= Mark Zaslove =

American television and film writer, director, producer and novelist

Mark Zaslove is an American television and film writer, director, producer and novelist in live-action and animation. He has won two Emmy Awards and the Humanitas Prize. He has created a wide range of content from the children's show The New Adventures of Winnie the Pooh to his action thriller novel Death and Taxes.
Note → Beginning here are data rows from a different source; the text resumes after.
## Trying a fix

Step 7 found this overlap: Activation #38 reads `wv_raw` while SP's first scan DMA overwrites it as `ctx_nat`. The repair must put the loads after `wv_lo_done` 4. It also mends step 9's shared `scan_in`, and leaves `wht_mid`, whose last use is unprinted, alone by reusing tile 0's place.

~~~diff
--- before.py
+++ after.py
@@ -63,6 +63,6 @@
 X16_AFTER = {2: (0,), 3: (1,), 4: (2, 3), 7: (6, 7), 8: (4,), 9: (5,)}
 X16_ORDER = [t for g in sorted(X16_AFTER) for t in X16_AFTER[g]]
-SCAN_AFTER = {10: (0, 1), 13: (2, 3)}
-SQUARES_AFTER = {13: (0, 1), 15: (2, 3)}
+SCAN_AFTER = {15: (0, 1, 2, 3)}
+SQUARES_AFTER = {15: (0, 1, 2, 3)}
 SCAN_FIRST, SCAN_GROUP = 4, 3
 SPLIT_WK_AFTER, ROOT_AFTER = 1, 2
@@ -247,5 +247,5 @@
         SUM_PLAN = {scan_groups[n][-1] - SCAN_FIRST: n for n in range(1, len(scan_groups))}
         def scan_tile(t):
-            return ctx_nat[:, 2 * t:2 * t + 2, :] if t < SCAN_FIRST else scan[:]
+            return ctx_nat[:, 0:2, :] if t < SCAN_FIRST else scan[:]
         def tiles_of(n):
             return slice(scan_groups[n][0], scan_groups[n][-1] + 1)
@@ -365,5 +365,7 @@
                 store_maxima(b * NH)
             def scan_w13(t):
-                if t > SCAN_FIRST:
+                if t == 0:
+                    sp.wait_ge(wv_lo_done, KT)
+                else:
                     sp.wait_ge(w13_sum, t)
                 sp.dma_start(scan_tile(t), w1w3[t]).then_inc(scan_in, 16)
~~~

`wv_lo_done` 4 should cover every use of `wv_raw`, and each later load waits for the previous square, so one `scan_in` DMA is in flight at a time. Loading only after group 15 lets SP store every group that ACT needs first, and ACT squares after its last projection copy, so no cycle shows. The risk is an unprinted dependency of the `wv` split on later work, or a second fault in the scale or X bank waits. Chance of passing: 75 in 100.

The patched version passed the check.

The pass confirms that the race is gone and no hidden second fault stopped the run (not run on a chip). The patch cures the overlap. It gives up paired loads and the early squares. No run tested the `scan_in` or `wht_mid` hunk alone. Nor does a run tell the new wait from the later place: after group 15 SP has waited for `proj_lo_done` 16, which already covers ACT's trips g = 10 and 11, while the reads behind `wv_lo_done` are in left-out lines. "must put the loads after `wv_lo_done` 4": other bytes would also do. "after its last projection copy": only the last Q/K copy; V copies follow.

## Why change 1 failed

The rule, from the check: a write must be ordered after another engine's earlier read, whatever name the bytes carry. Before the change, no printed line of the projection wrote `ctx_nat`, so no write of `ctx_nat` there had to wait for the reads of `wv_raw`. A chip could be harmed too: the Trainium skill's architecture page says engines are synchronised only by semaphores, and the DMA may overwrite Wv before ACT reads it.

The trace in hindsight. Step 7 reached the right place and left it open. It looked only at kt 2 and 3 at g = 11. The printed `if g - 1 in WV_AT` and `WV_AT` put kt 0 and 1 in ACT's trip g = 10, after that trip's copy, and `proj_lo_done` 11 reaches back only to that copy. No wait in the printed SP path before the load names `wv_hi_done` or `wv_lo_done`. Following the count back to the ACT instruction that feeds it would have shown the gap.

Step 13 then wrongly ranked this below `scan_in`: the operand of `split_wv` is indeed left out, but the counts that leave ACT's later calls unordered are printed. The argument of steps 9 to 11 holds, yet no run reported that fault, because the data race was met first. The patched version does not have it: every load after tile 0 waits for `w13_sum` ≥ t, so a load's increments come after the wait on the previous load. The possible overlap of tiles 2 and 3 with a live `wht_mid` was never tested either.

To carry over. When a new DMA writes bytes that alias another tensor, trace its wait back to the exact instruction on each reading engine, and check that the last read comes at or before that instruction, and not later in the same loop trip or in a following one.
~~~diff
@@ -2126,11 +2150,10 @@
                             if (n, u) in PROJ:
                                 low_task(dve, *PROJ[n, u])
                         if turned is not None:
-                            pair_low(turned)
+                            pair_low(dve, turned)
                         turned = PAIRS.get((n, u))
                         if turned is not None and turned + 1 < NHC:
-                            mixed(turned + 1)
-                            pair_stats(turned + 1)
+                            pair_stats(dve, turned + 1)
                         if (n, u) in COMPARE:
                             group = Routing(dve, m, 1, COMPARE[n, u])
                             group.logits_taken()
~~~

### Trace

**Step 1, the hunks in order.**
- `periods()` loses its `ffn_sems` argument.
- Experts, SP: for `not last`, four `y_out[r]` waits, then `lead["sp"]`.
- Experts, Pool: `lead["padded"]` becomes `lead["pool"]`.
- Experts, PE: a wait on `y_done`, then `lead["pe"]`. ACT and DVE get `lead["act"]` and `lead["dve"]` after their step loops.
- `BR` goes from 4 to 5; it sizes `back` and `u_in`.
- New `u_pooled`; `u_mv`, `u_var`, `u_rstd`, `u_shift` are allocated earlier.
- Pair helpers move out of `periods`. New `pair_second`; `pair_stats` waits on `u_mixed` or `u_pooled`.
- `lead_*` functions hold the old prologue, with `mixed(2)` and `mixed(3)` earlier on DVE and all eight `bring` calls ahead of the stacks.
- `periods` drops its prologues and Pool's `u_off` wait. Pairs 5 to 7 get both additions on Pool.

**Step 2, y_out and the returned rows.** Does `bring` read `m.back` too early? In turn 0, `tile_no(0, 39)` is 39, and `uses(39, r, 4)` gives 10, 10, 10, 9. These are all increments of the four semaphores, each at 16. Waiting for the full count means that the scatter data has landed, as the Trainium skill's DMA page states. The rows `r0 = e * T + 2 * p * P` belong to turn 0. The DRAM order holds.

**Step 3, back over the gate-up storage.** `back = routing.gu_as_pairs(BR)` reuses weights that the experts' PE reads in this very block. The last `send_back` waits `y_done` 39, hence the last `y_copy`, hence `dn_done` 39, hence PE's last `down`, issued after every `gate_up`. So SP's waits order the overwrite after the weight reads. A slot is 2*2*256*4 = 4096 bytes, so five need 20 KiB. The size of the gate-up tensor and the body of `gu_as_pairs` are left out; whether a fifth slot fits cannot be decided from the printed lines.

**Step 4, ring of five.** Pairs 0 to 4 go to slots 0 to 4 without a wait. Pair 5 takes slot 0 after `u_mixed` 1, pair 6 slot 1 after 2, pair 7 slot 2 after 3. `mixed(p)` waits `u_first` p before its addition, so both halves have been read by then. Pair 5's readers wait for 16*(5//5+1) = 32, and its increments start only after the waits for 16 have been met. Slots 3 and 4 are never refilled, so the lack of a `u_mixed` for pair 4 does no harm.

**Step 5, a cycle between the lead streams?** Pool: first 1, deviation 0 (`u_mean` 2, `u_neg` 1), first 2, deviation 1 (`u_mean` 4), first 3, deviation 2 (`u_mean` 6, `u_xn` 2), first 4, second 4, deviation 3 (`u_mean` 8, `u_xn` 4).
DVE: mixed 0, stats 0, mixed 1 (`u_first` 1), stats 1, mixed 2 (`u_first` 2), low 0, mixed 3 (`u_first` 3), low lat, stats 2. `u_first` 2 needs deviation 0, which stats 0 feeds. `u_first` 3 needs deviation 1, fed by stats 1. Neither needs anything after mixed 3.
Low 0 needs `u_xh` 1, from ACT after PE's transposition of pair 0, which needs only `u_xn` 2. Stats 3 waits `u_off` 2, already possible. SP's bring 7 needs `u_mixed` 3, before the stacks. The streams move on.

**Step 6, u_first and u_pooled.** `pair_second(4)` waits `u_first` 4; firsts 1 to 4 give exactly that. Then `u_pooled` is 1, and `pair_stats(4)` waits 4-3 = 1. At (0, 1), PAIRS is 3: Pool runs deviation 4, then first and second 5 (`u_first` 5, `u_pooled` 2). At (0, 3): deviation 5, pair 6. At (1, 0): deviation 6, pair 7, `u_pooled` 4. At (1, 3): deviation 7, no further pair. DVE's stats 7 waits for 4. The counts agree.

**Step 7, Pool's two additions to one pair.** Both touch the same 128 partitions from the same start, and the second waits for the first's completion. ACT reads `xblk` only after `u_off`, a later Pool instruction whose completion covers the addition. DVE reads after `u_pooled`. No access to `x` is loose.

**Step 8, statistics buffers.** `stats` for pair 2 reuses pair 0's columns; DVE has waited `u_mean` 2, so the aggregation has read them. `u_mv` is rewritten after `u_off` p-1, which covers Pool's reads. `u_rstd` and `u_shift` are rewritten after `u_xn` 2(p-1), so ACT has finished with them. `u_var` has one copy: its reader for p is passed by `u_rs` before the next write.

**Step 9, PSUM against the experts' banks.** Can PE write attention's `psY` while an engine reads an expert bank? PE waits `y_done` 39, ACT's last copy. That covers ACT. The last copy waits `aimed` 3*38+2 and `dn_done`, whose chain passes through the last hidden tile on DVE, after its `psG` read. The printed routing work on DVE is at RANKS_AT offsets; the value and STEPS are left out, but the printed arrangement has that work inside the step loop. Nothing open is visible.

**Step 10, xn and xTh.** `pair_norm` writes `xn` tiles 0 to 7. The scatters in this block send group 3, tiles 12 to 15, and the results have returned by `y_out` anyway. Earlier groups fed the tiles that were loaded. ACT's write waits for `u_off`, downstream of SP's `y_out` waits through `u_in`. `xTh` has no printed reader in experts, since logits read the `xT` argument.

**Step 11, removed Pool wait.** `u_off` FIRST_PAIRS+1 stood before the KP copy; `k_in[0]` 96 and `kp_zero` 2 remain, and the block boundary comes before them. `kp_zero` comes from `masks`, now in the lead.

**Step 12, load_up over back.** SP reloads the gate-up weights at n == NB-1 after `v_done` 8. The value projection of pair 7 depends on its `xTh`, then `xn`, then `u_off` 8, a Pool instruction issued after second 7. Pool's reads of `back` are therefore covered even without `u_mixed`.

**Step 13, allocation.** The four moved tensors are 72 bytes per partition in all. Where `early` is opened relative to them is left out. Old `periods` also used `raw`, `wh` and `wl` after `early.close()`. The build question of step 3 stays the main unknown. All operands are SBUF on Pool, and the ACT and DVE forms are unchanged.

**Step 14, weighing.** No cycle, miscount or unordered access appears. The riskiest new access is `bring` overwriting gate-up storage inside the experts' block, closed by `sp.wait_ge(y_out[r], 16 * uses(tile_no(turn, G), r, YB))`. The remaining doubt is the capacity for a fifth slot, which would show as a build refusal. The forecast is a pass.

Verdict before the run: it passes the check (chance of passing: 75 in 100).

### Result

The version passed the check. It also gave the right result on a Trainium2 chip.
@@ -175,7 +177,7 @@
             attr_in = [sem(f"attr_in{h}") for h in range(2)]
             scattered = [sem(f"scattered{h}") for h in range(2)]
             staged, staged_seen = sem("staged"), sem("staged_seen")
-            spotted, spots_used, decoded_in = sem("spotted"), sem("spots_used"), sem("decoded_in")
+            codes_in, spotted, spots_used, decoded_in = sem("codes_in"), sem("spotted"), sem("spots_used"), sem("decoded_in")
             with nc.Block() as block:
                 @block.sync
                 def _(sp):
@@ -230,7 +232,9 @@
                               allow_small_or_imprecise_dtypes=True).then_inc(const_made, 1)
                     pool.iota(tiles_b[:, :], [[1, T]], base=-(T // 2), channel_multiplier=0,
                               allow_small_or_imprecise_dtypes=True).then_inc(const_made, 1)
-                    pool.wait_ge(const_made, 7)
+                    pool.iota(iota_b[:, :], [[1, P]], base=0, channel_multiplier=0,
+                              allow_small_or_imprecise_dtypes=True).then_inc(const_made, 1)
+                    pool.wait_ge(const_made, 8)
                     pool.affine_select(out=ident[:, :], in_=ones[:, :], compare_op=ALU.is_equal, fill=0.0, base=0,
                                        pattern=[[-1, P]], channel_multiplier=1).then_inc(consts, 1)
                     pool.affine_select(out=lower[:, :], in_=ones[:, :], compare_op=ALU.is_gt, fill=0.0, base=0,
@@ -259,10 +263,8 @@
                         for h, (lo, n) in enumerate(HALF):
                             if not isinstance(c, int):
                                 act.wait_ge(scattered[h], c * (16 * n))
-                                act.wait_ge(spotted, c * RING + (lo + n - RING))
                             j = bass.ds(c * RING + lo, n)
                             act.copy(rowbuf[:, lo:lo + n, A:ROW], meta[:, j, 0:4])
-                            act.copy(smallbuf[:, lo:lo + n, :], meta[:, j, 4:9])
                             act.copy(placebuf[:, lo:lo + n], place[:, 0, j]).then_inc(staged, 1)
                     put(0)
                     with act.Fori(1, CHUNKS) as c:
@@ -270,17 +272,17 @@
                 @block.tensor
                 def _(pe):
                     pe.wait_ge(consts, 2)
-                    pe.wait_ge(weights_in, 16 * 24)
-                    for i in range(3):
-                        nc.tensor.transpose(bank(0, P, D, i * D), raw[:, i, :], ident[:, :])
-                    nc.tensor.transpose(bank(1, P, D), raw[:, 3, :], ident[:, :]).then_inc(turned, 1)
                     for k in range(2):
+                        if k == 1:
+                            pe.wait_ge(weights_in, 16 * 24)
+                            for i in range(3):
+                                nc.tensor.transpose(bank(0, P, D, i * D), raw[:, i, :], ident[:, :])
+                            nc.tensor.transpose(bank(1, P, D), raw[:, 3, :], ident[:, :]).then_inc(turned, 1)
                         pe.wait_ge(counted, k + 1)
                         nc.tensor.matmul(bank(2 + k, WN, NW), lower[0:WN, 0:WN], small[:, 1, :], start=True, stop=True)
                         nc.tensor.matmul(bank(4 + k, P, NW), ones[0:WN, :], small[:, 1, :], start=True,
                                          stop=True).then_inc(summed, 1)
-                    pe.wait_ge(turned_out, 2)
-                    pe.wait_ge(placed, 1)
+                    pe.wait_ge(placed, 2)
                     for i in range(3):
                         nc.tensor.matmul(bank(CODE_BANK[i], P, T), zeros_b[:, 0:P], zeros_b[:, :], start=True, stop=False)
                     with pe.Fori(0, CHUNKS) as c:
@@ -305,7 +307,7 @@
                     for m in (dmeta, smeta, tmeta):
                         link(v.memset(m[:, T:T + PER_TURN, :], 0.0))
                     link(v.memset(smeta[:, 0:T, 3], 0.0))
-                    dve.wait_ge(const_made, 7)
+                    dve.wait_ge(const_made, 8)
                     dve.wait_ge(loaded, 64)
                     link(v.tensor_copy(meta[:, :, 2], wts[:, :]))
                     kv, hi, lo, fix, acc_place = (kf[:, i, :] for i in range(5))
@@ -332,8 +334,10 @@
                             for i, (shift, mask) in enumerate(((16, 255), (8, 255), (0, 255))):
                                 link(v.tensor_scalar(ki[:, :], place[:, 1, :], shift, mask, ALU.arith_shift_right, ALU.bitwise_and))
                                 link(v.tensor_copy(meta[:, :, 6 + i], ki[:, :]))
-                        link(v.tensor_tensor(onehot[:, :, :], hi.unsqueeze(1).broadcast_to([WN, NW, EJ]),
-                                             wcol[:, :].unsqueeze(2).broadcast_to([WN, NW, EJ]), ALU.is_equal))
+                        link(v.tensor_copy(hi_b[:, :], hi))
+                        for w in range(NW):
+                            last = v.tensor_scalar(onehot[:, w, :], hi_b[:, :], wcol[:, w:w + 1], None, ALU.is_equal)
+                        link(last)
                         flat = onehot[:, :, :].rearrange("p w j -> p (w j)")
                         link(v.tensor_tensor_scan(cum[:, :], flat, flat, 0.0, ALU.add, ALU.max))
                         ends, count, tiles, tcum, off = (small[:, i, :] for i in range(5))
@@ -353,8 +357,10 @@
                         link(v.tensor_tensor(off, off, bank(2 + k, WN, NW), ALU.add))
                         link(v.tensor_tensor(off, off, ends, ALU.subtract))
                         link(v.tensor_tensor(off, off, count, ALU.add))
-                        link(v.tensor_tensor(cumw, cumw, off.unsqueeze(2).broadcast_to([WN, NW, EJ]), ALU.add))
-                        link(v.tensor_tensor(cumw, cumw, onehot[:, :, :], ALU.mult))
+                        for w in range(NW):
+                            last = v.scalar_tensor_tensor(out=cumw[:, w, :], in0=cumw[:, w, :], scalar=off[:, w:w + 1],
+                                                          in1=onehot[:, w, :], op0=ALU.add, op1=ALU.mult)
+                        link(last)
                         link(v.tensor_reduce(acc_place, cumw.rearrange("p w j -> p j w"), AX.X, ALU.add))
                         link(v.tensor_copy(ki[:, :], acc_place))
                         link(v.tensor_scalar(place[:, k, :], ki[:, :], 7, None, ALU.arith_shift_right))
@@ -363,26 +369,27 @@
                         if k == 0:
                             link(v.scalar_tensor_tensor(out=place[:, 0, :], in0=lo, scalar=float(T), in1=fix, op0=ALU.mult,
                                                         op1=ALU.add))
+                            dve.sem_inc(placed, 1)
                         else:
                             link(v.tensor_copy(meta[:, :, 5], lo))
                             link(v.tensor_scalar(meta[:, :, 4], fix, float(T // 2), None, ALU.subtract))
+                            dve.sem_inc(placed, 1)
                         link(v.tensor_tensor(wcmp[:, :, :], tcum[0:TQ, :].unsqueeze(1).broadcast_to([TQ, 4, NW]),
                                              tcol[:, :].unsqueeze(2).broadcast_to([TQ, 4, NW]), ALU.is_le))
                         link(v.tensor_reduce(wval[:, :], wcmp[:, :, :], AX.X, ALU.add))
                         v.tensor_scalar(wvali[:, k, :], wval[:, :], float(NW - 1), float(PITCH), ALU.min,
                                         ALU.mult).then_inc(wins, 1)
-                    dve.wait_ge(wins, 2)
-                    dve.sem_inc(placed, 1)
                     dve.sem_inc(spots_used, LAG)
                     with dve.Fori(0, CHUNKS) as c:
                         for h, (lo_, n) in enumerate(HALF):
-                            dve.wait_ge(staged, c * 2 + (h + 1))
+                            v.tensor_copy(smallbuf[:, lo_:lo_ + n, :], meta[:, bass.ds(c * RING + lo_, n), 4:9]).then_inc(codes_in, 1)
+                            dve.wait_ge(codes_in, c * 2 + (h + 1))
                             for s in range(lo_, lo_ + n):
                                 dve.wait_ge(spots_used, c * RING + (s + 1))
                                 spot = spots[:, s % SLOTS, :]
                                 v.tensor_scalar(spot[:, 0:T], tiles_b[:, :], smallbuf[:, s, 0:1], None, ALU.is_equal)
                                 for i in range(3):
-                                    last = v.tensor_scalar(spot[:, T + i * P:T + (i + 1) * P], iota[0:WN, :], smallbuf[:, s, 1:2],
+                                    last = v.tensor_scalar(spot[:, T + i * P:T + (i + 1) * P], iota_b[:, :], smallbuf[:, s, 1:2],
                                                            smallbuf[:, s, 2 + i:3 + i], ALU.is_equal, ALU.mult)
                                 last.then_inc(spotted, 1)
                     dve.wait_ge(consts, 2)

==Early life and education==
Zaslove is the son of the late animator Alan Zaslove. Born in Los Angeles, California, he was the third-youngest member of the Magic Castle in 1976-77, as part of Dick and Diana Zimmerman's Junior Magicians Group. He attended U.C. Berkeley to study astrophysics but left the program after two years, staying in the Bay Area for two more years while writing his first (unpublished) novel, Travail.

==Career==
Returning to Santa Monica in 1981, Zaslove worked as a trainer at a fitness center while trying his hand at short fiction and screenplays. He joined LFP, Inc. in 1983, writing short fiction, and became Senior Editor on several of their magazines. The job lasted seven months, until he began animation screenwriting in the mid 1980s with Challenge of the GoBots and script assignments for Marvel Studios and Hanna-Barbera.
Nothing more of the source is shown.